*Problem description*
When a line of the material has the word "stop" in it, copy that line.
== Records for the task ==
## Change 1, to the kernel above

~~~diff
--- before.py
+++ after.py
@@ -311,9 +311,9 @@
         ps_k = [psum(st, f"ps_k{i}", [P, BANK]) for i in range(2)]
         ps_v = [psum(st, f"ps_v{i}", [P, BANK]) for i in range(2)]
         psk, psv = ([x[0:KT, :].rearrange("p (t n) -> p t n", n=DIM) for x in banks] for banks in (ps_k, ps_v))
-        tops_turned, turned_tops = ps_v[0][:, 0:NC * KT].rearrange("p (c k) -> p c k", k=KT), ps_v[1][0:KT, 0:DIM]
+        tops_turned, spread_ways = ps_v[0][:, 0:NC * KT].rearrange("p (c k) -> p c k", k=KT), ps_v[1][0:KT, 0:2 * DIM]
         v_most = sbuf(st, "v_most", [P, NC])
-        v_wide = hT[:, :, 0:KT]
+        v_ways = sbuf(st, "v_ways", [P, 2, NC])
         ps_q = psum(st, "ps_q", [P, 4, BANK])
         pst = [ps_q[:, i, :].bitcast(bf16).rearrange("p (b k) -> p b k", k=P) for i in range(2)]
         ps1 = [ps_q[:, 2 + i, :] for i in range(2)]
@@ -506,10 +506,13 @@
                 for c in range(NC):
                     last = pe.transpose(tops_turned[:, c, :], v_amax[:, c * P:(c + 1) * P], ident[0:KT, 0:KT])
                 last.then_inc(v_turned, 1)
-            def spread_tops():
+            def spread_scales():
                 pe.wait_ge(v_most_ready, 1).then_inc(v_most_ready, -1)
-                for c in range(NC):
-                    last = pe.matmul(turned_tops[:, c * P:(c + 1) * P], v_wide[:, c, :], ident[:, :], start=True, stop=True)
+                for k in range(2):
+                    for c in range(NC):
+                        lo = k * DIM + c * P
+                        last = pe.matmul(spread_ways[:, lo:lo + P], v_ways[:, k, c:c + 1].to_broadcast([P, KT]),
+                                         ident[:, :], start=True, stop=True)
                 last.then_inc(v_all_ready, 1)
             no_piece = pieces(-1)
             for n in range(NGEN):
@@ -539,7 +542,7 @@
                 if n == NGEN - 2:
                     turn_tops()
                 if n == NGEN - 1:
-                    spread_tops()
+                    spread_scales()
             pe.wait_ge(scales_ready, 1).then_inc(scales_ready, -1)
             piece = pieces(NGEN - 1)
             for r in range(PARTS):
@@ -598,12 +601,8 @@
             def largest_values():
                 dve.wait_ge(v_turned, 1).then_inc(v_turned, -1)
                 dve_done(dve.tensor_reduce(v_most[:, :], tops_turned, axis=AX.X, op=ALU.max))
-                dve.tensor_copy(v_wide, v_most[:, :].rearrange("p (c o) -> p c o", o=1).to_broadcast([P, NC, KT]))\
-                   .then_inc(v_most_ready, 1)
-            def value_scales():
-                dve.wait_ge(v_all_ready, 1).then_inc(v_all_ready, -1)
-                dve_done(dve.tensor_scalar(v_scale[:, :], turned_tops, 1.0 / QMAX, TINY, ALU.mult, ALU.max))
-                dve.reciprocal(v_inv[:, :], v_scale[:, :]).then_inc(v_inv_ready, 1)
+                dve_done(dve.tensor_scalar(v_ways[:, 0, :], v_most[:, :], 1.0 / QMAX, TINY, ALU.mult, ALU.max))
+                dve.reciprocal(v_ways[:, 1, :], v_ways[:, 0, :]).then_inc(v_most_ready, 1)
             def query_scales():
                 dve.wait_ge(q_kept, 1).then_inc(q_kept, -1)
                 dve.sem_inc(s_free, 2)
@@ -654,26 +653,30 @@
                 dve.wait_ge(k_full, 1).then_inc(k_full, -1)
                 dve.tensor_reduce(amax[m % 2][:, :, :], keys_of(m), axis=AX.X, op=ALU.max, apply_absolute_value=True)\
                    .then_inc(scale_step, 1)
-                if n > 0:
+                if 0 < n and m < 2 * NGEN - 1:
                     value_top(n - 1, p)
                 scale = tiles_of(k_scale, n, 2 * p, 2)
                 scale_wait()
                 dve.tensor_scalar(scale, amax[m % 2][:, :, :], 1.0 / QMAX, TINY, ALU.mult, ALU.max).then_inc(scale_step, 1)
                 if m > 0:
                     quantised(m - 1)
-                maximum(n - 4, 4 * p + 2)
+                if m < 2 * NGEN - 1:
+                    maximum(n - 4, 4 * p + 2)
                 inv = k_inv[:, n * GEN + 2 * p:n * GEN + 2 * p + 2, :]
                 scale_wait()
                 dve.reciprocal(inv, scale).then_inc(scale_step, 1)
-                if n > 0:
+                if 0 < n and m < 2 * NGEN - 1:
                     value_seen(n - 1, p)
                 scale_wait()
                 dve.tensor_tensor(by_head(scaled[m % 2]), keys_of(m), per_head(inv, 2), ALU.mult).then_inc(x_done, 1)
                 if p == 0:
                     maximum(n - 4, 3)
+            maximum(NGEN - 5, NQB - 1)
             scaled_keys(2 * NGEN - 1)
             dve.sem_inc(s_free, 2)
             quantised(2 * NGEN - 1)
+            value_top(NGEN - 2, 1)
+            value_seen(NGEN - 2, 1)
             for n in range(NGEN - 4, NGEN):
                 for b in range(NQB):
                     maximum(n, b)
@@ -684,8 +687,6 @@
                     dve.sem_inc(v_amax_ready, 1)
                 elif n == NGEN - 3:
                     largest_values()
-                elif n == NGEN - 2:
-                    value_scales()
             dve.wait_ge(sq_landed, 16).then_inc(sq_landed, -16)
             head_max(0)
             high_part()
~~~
===
*Answer space*
-                    last = pe.matmul(turned_tops[:, c * P:(c + 1) * P], v_wide[:, c, :], ident[:, :], start=True, stop=True)
+                                         ident[:, :], start=True, stop=True)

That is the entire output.